Mission and values statements are as important as ever. These define you as a company and shape your vision and trajectory for the future. They’re also a daily signpost for employees, a modeling tool that should emanate from every corner of the company.

We’re living in an age of unprecedented transparency.

Crafting simple, powerful mission statements is increasingly vital to your company. It’s as much a marketing and branding tool as it is a motivational tool for employees and company leadership.

On Mission and Values

Use your mission statement as a company-wide motivator

Businesses can embrace collaboration when it comes to creating a motivation or values statement.

A few years ago, my company, Veterans United Home Loans, decided to create a values statement that reflected our goals, our passions and our focus on serving those who have served our country. We opened the process to the entire company and solicited essays and input from everyone.

Common themes began to emerge, and bits and pieces of so many of those responses were woven into the end result. Today, our values (be passionate and have fun, deliver results with integrity and enhance lives every day) are displayed on walls and at desks across the company, at the behest of employees!

Giving people ownership when it comes to developing the long-term view and the core values of your company makes motivation a non-factor. These values have become ingrained in our company, and we reference them every day in so much of what we do, from marketing and loan processing to underwriting and closing.

Creating Values-Based Culture

How to make your mission statement a fun part of the company culture

Our values statement reflects the unique company culture we’ve worked hard to foster. Asking people to provide input and take an active role in the process can make it enjoyable, and it will be more likely to resonate long after you roll out the values and mission statements.

We decided to hold a themed “Rock ‘n’ Rollout” party to unveil and celebrate our three core values. Our CEO made a (gritty and not grand) entrance atop a motorcycle.

The unique theme and good time that followed left an imprint on our employees and underscored our commitment to having fun while striving to enhance the lives of veterans and their families.

Holding contests and competitions, or developing a tailored rollout event can help you present a mission or values statement with flair. If your employees love their workplace, they are much more likely to do a great job for you and, more importantly, your customers.

Showcasing Your Story

Your mission statement can tell your customers what you’re all about

Telling stories is a great way to showcase your values and mission.

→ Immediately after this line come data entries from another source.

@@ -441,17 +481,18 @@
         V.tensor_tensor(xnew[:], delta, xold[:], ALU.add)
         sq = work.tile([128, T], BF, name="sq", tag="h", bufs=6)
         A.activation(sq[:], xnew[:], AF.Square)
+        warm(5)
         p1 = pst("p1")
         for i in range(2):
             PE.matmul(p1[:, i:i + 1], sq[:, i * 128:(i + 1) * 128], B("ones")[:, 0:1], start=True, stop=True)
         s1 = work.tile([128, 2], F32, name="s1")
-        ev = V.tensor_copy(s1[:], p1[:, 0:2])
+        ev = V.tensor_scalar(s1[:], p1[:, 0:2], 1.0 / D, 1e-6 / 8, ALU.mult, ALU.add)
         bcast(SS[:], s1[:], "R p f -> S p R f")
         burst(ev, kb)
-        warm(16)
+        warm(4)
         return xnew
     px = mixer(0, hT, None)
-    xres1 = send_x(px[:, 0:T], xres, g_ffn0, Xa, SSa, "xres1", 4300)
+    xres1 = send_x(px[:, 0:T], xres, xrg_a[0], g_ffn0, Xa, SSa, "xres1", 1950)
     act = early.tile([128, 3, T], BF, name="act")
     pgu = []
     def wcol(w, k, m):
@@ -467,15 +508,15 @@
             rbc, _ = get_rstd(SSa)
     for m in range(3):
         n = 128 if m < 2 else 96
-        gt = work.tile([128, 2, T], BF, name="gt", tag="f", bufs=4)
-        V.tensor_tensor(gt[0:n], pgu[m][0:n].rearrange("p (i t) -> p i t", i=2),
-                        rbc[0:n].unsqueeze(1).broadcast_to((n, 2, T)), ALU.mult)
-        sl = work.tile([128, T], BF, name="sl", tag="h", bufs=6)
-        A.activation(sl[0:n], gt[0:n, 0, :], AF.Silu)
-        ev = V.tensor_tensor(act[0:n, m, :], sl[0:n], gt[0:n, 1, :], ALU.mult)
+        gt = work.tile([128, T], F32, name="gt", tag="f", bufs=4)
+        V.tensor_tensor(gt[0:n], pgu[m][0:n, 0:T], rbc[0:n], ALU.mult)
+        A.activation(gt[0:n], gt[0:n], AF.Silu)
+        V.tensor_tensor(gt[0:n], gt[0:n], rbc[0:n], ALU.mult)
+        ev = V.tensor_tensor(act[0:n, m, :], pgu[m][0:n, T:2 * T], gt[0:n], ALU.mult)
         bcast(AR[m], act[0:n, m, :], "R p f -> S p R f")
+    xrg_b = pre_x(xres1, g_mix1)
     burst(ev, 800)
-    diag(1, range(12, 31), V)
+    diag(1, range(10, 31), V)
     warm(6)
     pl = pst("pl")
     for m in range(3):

Share success stories and showcase how your product or service has helped your customers, and look for ways to highlight your values or mission within those narratives.

You can categorize these customer stories based on which of your values it represents. Use print, video and other multimedia tools to push these stories via social media and your company website.

There’s a simple journalism maxim every reporter has heard at some point:

“Show, don’t tell.”

It’s great advice for companies looking to showcase their values. You can repost your values statement or slap your mission statement on your company Facebook page, and most consumers will skim it if you’re lucky.

Showing potential customers and investors how your values translate into action is something different. Lead with your statement and use it as an introduction to your company for every person you come in contact with.

People like working with companies that create a connection.

You have your business, your vision, and now your mission statement. Own each piece and believe in it. If it truly defines what your company is about, then use it at every opportunity.

It will become the identity of your company in the minds of customers.

Weave your mission statement into every part of your business and you, your employees and your customers will all have something to believe in.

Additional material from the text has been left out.